Like many newly established territories and states in the early nineteenth century, the Mississippi Territory—encompassing most of present-day Mississippi and Alabama—was a product of a surging spirit of national expansion, white settlement, and Native American removal. After the Revolutionary War, the new nation had been granted territorial rights to the land from the Atlantic Ocean to the Mississippi River. British authorities had made provisions for their independent Indian allies living west of the Appalachian Mountains before acknowledging American independence. After the British departed, however, those claims began to fuel racial tensions as whites ignored the treaties signed by their government and settled anyway.
Restless Americans were pulled westward by dreams of economic profit and greater autonomy on the frontier or pushed by shrinking opportunities in the coastal regions. After hard-won negotiations with the Creeks, Thomas Jefferson had authorized a federal road from Athens, Georgia, to Mobile, Alabama, in 1805, and though it was little more than a horse path by 1810, American settlers were pouring into the burgeoning territory. A hard life of clearing trees, cultivating crops, and surviving perpetual border conflicts awaited those brave or foolish enough to attempt the journey.
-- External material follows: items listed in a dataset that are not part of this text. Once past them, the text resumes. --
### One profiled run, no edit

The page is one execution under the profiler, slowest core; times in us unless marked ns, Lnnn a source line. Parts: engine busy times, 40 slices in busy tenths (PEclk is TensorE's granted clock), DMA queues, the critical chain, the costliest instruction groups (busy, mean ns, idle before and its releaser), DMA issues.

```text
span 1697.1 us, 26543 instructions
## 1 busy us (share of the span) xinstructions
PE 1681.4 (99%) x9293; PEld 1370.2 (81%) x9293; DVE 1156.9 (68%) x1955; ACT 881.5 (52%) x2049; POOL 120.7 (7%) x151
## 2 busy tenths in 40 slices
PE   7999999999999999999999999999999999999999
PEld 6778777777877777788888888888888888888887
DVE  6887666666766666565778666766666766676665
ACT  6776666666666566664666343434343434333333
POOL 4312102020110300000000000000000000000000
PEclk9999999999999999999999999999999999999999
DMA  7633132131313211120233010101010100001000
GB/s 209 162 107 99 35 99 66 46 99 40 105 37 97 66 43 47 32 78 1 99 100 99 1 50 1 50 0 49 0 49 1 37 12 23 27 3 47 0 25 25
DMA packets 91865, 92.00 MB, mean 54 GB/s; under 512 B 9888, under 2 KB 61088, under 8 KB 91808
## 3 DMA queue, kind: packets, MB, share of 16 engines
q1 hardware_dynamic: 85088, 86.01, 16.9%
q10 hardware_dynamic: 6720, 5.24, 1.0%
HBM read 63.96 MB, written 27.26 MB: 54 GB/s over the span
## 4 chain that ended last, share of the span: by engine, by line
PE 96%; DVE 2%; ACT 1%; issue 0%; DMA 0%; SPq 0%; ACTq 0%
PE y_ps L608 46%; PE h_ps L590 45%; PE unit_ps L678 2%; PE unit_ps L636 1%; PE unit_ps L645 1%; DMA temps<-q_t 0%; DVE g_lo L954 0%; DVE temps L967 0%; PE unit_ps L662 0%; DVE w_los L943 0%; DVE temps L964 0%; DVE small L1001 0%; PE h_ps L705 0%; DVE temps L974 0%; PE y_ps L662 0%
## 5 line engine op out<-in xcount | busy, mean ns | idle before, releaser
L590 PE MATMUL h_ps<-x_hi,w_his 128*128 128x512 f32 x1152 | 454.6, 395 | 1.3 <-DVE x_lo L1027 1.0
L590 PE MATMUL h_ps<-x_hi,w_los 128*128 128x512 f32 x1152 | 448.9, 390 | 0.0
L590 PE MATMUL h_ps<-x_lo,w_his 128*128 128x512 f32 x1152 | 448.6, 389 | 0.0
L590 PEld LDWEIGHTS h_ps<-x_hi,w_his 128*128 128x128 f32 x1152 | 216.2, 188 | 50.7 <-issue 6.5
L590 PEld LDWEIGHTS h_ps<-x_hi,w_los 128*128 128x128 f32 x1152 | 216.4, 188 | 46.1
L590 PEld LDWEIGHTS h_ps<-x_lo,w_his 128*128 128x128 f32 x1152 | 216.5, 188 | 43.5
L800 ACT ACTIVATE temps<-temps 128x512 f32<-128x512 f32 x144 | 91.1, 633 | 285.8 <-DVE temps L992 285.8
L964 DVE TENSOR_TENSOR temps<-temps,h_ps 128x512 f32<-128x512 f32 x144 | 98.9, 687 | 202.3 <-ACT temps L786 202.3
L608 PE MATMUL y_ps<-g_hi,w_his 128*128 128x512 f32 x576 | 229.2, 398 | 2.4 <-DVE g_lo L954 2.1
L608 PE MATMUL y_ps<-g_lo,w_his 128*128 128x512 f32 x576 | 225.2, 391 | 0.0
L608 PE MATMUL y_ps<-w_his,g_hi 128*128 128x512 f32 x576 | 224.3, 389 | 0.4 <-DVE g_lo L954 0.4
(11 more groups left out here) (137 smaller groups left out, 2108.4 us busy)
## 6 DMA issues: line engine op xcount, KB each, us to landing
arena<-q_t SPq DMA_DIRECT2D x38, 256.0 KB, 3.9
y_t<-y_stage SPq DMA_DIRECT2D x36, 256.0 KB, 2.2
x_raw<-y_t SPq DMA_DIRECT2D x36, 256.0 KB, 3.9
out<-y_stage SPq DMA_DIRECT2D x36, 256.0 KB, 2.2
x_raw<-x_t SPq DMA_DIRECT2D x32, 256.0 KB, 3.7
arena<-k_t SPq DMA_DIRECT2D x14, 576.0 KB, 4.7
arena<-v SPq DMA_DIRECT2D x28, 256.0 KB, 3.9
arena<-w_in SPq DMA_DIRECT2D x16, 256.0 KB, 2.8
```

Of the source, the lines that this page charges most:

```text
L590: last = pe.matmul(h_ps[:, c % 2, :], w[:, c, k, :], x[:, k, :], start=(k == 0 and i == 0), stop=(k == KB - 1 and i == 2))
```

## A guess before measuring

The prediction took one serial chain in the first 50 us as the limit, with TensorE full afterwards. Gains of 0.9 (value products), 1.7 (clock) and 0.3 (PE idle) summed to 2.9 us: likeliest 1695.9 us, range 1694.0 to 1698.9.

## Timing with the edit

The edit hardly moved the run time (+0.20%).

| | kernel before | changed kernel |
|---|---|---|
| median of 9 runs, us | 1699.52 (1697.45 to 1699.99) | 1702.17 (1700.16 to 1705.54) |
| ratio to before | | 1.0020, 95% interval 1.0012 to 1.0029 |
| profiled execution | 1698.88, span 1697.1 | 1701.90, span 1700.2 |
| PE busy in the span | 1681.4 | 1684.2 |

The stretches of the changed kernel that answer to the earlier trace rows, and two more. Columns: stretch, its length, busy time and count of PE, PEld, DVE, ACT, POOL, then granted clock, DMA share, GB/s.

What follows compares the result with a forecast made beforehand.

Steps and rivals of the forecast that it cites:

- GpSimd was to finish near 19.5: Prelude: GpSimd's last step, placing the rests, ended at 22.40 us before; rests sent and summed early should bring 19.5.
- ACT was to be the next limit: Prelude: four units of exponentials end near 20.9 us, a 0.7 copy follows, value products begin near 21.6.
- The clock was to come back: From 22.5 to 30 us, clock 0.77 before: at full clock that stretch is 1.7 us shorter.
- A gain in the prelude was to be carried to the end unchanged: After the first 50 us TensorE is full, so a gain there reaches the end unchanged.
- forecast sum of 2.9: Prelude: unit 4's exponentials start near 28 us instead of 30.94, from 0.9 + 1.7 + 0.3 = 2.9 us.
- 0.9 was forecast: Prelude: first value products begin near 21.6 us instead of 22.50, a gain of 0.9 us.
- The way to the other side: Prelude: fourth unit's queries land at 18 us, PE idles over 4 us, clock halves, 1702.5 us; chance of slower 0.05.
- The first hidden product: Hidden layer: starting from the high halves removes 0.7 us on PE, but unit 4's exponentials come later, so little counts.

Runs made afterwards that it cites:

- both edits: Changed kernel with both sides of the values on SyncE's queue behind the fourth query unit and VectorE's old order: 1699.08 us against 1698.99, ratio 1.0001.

But come, they did, in swelling numbers—and most without legal title to Alabama lands. On February 7, 1810, David Holmes, governor of the Mississippi Territory, sent a frantic letter to U.S. Secretary of War, William Eustis, saying, “From good information I learn that from four to five thousand white persons are settled within the Indian Boundary and that they are determined to remain there in opposition to the law of the United States until removed by force.” Governor Holmes spent the early months of 1810 buying time with the few troops he had and assuring the Indian tribes that the settlers would be removed from Indian lands in the spring or early summer. But along the road from Georgia, the wagons kept coming.